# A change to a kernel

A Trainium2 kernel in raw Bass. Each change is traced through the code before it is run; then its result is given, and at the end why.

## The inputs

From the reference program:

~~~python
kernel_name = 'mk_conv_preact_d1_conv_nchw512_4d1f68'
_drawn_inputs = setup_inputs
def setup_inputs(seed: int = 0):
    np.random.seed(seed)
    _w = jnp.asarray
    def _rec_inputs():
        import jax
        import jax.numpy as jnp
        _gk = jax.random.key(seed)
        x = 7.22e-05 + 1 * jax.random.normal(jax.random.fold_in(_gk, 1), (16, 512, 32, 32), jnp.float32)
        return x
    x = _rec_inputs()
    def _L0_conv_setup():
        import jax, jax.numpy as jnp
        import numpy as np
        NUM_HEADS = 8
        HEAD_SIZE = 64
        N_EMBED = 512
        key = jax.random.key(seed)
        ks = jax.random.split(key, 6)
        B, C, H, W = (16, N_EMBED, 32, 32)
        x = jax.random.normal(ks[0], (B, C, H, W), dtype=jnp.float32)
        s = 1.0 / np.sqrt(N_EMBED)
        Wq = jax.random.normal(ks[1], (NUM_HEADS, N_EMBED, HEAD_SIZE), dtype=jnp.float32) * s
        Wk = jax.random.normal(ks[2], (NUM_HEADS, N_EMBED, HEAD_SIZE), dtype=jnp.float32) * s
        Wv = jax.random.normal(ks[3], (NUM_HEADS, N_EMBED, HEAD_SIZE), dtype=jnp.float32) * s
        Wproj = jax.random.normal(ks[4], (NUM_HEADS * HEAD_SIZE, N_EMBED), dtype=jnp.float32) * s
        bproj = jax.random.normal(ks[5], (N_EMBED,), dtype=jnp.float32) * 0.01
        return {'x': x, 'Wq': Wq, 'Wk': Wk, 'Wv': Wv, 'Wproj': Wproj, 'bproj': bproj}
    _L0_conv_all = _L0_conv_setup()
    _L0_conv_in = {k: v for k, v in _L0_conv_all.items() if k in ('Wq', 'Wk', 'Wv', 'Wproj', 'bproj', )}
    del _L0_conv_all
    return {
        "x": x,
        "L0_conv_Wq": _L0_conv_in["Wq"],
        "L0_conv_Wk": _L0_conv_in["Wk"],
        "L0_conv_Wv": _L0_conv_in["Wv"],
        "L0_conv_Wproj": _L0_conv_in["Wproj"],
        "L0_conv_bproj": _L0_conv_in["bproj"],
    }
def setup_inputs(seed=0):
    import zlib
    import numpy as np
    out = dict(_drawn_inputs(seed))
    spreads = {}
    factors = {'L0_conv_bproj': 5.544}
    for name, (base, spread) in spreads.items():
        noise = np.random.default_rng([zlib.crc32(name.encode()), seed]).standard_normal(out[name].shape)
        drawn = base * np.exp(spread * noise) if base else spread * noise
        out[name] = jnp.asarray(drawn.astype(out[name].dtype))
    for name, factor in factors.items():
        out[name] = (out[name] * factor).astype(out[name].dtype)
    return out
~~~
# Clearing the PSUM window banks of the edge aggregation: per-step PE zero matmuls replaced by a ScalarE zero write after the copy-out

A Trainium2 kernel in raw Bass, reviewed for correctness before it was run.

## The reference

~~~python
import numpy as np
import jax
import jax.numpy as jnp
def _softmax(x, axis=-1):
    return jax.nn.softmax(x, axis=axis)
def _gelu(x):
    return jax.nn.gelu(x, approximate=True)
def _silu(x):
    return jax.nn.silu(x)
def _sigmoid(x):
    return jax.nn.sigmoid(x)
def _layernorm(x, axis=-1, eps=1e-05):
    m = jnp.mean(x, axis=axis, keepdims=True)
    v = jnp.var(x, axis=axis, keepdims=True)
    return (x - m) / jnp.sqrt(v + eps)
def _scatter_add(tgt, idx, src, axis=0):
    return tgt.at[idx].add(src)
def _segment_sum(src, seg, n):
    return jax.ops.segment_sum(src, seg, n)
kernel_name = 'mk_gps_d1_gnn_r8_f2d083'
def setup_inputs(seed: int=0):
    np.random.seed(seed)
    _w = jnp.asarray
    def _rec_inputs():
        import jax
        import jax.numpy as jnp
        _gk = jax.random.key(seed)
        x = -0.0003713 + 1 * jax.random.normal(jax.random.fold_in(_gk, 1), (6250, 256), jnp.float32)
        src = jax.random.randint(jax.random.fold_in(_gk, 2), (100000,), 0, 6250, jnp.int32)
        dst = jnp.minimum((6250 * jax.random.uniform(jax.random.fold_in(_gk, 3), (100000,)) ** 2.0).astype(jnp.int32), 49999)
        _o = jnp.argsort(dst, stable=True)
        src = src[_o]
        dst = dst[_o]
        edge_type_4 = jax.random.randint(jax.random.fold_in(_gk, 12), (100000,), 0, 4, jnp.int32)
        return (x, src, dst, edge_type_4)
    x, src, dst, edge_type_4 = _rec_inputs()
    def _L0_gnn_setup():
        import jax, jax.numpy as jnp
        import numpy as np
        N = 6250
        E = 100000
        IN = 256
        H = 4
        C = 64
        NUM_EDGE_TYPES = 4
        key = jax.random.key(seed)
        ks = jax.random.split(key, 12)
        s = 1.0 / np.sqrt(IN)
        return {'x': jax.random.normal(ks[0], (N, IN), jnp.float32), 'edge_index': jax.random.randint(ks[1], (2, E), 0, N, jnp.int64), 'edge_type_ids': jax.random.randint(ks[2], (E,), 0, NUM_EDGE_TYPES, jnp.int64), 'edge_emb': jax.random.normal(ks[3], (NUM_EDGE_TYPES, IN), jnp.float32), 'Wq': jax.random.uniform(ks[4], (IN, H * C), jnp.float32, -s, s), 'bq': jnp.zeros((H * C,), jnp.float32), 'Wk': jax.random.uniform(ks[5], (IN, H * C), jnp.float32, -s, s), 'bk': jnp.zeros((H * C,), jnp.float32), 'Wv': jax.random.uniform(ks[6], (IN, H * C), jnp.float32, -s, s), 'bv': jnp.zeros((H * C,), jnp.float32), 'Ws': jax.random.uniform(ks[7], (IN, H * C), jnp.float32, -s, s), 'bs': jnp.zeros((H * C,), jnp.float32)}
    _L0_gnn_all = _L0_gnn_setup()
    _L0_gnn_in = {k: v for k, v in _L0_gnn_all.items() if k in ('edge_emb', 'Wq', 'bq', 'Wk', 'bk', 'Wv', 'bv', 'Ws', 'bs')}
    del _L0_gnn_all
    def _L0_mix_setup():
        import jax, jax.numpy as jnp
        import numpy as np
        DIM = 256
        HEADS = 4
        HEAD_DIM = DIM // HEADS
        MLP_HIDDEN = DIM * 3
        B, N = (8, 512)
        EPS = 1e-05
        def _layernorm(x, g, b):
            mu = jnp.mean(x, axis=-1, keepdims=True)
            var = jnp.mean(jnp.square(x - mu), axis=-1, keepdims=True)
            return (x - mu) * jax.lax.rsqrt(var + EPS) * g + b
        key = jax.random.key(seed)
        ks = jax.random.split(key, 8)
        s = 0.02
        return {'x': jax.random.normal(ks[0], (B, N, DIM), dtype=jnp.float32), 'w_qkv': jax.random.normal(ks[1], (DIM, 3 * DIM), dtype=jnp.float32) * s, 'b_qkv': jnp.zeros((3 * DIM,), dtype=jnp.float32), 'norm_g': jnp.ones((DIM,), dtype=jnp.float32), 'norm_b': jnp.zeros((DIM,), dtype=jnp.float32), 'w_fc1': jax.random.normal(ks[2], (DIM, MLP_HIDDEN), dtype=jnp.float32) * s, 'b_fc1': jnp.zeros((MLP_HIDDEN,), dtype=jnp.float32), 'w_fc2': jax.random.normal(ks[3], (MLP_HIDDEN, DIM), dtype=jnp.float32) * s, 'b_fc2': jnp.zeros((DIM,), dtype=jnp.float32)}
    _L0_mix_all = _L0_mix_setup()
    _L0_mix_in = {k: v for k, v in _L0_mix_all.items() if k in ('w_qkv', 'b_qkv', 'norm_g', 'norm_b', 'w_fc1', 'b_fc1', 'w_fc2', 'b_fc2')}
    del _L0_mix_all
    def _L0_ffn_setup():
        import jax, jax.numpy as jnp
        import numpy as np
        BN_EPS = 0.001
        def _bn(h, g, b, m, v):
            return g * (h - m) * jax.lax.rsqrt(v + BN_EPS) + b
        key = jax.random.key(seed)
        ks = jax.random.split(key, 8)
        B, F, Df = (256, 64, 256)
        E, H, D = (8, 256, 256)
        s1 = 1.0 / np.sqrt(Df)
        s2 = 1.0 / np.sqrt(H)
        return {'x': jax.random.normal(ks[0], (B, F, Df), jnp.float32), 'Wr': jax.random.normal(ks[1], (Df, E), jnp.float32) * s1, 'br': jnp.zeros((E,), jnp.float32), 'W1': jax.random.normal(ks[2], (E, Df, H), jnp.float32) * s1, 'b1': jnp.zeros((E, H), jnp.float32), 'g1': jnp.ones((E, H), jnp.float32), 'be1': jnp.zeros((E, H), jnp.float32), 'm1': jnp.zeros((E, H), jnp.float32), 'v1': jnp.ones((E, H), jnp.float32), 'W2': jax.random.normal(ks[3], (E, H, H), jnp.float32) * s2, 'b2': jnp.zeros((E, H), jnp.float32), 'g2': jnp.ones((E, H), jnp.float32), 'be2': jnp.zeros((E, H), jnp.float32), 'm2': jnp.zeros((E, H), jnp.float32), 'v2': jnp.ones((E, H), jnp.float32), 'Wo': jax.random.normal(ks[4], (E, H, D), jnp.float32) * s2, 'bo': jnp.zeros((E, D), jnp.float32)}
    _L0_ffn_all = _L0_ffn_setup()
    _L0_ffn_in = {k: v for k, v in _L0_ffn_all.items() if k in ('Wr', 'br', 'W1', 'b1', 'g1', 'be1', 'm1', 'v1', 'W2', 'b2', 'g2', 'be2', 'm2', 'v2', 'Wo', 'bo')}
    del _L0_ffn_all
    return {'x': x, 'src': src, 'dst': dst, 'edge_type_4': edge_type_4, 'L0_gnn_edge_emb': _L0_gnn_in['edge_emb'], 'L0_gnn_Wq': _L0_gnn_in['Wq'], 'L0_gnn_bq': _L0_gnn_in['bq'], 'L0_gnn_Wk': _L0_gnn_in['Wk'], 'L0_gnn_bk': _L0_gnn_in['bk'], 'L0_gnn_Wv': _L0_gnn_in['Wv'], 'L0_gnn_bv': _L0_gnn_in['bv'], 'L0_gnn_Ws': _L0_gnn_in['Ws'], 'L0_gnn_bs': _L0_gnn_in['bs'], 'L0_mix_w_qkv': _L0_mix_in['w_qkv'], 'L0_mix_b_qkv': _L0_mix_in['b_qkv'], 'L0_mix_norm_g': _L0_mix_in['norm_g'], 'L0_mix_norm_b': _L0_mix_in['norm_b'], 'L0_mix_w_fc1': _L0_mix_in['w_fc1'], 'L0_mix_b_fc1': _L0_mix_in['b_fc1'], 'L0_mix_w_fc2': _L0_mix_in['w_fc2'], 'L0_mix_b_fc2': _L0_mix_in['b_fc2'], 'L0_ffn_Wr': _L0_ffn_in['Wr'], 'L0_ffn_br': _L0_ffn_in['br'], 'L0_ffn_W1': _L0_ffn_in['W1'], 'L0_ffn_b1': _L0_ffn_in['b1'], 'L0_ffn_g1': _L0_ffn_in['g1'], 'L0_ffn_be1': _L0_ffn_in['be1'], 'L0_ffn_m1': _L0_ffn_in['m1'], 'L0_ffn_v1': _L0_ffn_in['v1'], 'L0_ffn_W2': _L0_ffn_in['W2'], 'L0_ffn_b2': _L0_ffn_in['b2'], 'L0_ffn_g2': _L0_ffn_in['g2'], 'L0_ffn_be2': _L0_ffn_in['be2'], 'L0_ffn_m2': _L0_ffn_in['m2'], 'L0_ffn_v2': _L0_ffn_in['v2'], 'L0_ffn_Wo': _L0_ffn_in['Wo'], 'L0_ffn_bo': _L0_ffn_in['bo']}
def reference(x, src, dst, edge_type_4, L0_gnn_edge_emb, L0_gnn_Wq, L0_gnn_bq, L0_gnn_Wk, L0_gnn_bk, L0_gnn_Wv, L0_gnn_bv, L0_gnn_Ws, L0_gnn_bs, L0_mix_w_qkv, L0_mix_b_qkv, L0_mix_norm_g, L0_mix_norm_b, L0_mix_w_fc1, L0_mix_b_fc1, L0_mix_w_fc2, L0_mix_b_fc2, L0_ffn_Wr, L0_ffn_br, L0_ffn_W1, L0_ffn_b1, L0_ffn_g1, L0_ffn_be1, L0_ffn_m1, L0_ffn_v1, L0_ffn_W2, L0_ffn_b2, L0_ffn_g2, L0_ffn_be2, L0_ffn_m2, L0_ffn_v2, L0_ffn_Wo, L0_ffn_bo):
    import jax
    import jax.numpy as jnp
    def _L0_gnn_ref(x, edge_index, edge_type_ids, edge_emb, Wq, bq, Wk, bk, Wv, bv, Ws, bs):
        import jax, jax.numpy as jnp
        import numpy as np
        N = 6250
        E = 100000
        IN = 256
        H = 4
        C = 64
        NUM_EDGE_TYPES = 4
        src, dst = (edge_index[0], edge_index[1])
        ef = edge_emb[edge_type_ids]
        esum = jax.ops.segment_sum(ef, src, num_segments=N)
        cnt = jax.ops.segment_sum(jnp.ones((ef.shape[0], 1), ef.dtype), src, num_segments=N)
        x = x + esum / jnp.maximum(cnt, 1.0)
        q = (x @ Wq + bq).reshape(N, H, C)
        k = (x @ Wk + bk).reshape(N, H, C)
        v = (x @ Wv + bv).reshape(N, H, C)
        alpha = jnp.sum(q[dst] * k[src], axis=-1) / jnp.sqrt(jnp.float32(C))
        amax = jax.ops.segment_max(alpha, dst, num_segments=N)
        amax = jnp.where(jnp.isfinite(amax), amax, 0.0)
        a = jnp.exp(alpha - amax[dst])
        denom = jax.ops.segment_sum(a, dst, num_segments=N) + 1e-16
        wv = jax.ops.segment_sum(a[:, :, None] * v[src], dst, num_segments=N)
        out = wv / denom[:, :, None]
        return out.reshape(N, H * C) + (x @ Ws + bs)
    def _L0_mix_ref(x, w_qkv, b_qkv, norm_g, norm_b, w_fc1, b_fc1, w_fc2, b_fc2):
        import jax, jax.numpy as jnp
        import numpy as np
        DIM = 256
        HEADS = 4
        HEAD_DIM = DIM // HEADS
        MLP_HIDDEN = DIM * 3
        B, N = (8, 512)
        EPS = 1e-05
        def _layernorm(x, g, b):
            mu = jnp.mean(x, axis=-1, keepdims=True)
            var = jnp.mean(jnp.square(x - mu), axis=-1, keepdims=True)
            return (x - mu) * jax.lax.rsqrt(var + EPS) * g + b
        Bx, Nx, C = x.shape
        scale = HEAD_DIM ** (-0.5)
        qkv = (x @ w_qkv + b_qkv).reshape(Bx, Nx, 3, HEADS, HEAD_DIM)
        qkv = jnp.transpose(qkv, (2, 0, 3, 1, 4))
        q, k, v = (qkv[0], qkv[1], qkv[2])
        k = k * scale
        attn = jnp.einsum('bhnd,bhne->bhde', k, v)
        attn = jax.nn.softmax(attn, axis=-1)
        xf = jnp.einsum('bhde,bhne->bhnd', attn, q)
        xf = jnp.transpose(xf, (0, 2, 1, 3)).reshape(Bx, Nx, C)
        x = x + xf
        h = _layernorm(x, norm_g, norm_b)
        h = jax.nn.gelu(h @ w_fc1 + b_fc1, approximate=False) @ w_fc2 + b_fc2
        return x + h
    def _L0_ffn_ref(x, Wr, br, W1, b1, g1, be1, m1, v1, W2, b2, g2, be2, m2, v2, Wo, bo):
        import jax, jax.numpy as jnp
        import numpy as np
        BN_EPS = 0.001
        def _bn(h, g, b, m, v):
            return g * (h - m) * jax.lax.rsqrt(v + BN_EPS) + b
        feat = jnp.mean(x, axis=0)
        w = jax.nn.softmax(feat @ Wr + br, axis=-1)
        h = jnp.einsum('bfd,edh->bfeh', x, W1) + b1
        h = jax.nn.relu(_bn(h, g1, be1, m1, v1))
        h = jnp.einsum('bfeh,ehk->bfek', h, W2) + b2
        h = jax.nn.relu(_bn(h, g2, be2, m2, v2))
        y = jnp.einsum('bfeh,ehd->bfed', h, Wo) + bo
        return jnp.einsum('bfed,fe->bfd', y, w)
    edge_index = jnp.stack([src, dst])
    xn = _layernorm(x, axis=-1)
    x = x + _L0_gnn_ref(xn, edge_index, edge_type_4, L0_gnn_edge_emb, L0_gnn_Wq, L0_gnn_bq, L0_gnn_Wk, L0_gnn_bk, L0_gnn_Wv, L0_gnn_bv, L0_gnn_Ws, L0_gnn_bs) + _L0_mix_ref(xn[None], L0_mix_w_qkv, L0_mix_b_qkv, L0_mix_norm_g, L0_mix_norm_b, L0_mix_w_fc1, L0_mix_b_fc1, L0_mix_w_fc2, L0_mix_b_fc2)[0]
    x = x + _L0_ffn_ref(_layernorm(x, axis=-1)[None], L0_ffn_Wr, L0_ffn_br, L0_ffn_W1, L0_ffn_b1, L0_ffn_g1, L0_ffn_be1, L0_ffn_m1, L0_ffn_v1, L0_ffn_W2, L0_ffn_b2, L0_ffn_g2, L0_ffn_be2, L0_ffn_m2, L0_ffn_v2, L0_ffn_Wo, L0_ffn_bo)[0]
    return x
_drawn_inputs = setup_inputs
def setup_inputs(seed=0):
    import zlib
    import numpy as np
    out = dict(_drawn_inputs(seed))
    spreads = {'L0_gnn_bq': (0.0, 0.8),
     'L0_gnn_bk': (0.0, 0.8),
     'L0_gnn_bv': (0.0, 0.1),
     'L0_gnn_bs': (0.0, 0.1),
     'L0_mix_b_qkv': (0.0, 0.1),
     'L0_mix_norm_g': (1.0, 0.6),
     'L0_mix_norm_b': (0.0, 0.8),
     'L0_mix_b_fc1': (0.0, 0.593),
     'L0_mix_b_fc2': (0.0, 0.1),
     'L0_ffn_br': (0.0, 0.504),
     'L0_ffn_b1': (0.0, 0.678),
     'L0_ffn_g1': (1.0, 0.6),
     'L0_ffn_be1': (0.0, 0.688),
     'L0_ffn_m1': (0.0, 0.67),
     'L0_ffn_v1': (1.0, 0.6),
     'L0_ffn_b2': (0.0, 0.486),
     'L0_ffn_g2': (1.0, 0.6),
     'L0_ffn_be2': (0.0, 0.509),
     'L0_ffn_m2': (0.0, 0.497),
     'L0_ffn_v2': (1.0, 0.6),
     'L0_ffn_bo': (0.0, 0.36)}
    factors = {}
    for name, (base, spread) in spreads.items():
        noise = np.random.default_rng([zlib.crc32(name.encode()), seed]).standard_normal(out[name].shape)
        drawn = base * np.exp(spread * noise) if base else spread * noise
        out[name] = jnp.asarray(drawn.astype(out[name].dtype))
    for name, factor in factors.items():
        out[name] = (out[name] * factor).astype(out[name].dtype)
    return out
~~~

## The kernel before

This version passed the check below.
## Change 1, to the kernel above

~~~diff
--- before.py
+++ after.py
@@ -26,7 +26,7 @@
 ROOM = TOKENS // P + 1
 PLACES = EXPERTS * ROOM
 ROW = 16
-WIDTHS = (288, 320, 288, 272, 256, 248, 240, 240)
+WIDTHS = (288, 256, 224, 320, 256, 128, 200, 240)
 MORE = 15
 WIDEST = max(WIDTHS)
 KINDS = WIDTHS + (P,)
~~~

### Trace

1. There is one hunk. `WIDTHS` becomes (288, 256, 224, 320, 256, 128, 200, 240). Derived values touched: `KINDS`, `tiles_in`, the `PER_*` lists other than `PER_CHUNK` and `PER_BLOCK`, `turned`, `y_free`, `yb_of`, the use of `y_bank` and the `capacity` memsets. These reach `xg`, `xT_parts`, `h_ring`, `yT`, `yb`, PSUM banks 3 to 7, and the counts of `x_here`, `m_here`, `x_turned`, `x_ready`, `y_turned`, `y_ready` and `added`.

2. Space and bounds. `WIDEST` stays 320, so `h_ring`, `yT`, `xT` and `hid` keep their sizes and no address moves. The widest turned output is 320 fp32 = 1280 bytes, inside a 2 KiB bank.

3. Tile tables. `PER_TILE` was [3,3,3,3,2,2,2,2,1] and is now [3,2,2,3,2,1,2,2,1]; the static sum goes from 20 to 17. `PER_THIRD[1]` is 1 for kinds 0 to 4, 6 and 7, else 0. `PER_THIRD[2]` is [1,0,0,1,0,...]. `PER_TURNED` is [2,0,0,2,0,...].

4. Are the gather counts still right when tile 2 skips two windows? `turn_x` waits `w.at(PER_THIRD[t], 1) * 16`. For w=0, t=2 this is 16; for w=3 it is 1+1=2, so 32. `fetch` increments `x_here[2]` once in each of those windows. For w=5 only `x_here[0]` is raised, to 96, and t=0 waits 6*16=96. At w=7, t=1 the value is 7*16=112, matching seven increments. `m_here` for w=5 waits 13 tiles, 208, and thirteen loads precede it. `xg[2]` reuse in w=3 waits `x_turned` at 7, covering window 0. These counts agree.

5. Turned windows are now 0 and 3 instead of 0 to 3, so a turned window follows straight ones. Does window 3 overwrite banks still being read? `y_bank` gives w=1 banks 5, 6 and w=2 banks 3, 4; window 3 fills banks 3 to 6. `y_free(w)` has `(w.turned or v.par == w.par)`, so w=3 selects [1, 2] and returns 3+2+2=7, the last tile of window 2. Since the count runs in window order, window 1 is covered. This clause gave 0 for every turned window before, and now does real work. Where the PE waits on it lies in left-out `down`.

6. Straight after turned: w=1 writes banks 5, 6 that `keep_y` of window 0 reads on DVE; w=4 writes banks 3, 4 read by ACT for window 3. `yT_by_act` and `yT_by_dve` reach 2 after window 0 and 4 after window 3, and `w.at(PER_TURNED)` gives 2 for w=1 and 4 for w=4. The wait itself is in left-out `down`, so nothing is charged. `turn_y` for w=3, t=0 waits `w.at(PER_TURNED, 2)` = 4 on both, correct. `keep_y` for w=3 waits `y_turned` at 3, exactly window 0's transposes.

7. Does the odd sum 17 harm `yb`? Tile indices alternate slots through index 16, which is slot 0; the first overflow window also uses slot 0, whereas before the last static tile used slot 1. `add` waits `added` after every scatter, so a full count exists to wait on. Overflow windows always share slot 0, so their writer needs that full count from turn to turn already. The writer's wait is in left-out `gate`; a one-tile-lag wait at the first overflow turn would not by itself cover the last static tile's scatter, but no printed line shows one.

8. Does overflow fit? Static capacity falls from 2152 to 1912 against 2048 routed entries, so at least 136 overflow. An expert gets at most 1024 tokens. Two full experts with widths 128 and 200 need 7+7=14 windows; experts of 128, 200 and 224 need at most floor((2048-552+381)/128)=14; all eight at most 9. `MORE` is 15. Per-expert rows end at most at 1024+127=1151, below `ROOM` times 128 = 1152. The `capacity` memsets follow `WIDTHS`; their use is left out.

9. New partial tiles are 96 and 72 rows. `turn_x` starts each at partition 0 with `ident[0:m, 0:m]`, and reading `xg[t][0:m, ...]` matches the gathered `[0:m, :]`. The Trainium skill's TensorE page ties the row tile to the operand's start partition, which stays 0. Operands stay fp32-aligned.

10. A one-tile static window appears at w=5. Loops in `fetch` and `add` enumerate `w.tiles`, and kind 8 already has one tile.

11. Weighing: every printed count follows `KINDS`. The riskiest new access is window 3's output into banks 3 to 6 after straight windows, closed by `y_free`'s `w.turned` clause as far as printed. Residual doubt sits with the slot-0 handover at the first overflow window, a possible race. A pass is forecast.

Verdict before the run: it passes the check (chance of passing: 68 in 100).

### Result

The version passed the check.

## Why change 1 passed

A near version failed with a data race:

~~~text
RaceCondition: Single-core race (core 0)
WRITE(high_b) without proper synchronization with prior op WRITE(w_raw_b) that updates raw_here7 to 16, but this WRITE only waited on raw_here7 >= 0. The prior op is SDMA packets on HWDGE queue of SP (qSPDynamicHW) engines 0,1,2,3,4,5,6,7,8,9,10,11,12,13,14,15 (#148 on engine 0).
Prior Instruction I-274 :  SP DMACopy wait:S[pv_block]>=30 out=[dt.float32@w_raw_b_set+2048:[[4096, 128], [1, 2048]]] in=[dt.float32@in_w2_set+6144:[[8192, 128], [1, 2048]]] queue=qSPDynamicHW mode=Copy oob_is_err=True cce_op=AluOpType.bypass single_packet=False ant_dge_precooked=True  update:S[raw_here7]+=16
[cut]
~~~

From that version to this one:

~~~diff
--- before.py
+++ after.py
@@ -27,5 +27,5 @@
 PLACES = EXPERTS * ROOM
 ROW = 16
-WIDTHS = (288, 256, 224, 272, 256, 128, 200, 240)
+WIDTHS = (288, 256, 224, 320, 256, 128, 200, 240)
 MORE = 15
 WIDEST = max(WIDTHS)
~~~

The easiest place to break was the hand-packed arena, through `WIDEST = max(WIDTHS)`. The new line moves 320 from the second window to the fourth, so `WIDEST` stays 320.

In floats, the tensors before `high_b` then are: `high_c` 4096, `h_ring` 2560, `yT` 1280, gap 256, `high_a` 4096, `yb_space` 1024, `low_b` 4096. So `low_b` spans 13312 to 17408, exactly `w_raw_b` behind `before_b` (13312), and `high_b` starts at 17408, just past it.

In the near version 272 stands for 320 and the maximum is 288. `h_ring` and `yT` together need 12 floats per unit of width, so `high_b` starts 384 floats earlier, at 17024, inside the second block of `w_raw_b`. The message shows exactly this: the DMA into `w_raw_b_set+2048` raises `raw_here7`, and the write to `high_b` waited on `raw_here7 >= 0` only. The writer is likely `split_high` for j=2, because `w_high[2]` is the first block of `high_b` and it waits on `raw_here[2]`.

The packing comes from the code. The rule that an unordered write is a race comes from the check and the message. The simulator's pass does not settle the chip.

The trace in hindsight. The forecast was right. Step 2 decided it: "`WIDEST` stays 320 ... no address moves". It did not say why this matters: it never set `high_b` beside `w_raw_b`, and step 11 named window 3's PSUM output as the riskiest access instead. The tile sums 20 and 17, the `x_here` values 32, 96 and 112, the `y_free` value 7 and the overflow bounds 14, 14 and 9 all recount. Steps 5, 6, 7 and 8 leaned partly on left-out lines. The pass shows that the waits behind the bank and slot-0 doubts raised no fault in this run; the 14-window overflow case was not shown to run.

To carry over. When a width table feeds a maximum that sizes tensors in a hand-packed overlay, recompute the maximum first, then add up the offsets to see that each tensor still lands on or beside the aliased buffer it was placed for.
+++++
### Exercise details
Where the string "esum" appears in a line of the entries above, return that line.

### Solution to the exercise
        esum = jax.ops.segment_sum(ef, src, num_segments=N)
        x = x + esum / jnp.maximum(cnt, 1.0)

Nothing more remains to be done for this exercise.